We all have good intentions, we all have ideas of what we want to do, how we want to do it.  I bet we all fail regularly to live up to our expectations that we put on ourselves to be the people we want to be. We know we could be all that we wish for if only we did what we know is best for us. 

I don't know about you, but I have serious resistance to keeping up with the things I know are good for me, things that support me and things that have me progress in the way I want to in life.  This is a great source of self-attack for everyone - whether it's an exercise regime we only do for 3 weeks and then give up, a meditation we do daily and then we stop, eating healthily that lasts for a week and then the junk food creeps back in, tidying our desk and within a week it's piles of paper all over again.  Our habits are deeply grooved into us, and change is hard.  And we are really good at giving ourselves a hard time when we try to do something differently. 

I find this especially around my growth as a person - how many times I have failed to be kind, failed to be patient, failed to live up to the personal ideals I have of what it is to be a loving human being. 
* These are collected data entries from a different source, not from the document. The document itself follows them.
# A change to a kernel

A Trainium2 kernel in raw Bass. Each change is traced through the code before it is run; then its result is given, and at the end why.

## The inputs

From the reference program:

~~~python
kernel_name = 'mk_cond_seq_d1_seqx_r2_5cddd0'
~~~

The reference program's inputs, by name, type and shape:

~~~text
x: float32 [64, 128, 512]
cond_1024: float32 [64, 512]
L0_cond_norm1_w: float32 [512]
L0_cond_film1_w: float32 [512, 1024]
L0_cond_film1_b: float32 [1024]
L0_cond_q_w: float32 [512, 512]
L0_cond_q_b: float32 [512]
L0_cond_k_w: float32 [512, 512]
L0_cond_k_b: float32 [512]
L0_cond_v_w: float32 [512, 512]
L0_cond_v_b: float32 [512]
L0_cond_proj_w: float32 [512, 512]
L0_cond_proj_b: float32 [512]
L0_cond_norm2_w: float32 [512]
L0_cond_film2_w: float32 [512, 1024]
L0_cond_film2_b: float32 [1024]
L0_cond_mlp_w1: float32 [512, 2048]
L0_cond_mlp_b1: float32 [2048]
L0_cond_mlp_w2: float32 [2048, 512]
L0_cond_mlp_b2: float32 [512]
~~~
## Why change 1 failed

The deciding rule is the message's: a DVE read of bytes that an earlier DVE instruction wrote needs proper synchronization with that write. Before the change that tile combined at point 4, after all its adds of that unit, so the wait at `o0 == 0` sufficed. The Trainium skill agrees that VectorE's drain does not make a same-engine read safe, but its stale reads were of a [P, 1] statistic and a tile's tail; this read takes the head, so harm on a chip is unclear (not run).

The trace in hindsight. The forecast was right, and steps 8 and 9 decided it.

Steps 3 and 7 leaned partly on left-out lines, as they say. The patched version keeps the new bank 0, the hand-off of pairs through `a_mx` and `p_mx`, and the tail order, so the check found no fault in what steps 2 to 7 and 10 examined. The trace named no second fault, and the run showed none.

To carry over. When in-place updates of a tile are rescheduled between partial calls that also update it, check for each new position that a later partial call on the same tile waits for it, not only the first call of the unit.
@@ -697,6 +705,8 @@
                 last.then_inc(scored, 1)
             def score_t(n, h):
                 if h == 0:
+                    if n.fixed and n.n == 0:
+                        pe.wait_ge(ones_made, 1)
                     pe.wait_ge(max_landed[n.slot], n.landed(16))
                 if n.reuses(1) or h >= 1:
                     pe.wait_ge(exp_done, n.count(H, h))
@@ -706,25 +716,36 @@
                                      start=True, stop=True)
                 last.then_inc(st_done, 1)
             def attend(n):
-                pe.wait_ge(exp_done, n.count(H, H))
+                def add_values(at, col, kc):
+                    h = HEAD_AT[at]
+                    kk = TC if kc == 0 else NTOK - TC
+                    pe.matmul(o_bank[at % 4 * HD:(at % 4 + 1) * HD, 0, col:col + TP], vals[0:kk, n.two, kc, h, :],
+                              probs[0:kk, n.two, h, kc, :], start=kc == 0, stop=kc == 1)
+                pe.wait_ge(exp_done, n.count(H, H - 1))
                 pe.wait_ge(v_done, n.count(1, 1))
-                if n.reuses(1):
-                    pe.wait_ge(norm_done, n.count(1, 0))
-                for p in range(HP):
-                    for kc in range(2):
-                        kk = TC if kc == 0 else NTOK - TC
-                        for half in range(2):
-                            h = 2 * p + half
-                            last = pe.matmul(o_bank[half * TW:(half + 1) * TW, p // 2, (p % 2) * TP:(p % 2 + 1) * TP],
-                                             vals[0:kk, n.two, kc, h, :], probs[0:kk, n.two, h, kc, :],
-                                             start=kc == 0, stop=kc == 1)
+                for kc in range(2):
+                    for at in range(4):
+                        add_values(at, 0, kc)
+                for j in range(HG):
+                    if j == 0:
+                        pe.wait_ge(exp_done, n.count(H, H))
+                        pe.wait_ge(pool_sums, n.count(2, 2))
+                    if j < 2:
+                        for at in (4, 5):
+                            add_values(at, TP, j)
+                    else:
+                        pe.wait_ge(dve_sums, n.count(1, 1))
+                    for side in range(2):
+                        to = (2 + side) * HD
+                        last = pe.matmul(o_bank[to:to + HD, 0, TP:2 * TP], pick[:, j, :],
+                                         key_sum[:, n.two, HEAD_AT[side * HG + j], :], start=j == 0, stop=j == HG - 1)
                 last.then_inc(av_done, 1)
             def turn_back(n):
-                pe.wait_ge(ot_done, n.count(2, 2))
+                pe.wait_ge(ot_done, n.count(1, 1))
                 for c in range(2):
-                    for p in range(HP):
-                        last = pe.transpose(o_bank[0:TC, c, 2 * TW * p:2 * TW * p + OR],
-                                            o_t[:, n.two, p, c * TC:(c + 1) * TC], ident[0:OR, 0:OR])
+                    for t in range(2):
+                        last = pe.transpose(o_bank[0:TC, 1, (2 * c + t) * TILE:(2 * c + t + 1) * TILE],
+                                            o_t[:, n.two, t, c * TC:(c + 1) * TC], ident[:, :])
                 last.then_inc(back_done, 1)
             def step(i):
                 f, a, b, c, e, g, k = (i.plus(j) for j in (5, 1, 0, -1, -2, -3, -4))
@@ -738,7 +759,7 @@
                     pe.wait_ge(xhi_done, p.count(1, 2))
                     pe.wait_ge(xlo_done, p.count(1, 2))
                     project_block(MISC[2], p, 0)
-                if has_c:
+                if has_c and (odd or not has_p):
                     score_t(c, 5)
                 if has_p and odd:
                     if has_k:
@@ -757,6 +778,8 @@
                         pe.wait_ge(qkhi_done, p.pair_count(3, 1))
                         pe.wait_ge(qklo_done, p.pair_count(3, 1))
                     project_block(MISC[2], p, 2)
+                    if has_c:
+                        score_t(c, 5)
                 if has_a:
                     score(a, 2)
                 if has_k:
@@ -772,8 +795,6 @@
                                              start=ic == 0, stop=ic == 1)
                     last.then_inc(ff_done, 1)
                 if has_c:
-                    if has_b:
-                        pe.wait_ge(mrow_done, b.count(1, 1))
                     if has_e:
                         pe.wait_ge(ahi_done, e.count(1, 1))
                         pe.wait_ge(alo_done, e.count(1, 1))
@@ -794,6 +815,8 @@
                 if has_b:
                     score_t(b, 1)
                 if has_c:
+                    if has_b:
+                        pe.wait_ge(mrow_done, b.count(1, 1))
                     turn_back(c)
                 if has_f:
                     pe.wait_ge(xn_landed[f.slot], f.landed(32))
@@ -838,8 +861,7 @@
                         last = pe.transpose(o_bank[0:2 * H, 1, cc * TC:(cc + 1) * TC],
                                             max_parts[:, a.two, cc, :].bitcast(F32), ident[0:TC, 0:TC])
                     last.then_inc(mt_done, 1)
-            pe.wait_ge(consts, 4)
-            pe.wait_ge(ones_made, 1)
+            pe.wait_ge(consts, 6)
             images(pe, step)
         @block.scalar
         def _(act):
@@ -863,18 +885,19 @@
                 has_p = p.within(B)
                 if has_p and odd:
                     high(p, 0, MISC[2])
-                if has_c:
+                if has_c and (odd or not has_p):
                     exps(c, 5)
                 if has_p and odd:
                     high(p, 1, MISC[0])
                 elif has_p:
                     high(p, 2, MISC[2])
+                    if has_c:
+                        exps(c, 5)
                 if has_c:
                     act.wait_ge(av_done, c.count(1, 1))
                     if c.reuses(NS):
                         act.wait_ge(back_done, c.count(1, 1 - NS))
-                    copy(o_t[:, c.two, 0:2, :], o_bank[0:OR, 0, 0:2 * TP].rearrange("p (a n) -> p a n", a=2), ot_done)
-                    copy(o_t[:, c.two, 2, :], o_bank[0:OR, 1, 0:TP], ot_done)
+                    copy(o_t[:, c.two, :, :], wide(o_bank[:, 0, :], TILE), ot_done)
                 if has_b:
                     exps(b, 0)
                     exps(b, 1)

I remember a particular day very clearly when I was subtly giving myself a quiet and incessant telling off about not being good enough and as usual, only I was privvy to this low lying dissatisfaction with how I was progressing as a person. 

I am good at witnessing what happens in me during these times of self-dissatisfaction - I feel hopeless, a bit useless and many things look impossible to me because of my mood of resignation and I experience a lack of energy or a dullness in me.  Of course from this place, the world looks a certain way to me, I feel what I feel, say what I say, see what I see, and sense what I sense because of my mood. You could say that my orientation to life at any point in time is what determines my experience.
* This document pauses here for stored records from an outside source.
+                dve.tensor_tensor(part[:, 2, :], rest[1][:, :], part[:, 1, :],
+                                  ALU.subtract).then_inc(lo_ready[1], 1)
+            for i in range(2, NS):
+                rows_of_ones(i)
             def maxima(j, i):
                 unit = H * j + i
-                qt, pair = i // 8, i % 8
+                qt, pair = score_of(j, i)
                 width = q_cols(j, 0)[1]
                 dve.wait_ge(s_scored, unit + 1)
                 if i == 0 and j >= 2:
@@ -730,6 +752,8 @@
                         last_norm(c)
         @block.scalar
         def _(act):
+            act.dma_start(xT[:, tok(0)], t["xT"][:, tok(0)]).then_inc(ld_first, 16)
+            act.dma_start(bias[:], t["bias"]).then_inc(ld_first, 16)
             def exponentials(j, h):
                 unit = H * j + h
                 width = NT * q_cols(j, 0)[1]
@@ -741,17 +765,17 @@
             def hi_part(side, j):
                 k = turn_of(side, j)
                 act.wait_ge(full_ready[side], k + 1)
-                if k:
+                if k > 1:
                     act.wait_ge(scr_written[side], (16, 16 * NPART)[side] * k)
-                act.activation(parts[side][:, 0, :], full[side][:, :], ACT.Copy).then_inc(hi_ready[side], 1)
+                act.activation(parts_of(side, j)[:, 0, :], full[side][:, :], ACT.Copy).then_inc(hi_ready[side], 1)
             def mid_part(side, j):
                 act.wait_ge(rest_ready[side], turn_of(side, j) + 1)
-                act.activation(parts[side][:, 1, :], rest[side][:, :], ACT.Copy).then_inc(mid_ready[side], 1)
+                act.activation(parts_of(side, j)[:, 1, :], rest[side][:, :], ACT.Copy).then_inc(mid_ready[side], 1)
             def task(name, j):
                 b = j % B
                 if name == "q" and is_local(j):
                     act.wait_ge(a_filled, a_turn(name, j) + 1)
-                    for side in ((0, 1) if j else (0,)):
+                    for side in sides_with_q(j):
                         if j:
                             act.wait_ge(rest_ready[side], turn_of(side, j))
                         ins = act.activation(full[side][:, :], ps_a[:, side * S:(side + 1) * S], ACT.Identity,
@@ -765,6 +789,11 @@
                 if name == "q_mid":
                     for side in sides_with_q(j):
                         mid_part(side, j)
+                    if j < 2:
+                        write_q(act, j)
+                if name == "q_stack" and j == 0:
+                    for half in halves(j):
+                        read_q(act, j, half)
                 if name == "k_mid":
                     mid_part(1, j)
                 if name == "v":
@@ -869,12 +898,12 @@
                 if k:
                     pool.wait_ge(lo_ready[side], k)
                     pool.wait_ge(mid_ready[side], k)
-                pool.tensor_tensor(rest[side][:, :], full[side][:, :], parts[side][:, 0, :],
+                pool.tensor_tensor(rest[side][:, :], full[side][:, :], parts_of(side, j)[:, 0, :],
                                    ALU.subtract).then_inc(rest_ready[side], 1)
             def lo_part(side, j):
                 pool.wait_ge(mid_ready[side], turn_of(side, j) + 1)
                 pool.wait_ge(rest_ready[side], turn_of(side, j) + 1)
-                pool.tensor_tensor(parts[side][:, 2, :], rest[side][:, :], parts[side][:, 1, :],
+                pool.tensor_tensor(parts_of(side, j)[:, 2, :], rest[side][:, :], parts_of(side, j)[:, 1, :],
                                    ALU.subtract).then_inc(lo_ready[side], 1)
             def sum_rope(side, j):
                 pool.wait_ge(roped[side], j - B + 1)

A mood of resignation, hopelessness and inaction certainly brings forth a world flavoured with a lack of possibility, sameness, nothing changing, smallness, victim stories and a diminished supply of energy available to me to engage in what matters to me.

On this day that I can remember so clearly, a song was played to me - it's called Another Train by The Poozies. A couple of the lyrics of which are in the picture above.  The song begins with 'The Beginning is Now, it will always be'.  And I remember the balm that this song became for me in this moment.  A gentle and heartfelt reminder about the truth of life, how it is constantly renewed.  Each moment presents it's possibilities for beginning.  Each moment holds another train of possibility that we can climb aboard if we choose.  We are empowered to make choices from moment to moment.  However 'given up' we are, however hopeless we feel, life itself is here for us on a plate.  Its forgiving nature, is endlessly served up ready to welcome us into the next moment with open arms. 

The nature of trains is that they keep coming, life keeps arriving to take us to where we want to go. Each moment holds the possibility for this opening to be taken up. 

When I remember this part of how life itself is, I watch how my mood changes.  What arises is a mood of relief, of energy, of opportunity.  Life is not holding it against me that I haven't lived up to a standard.  Life is happy with everything, just the way it is right now.  Life is not judging me - it has no opinions of me. Life is inviting me, holding me and showing an opening in each moment. 

It's never too late.  We're never too old.  We may have missed a chance (or many), but there's always another one.  And life give us infinite chances, life is providing train after train, moment after moment, inviting us to get on board, take it up and participate.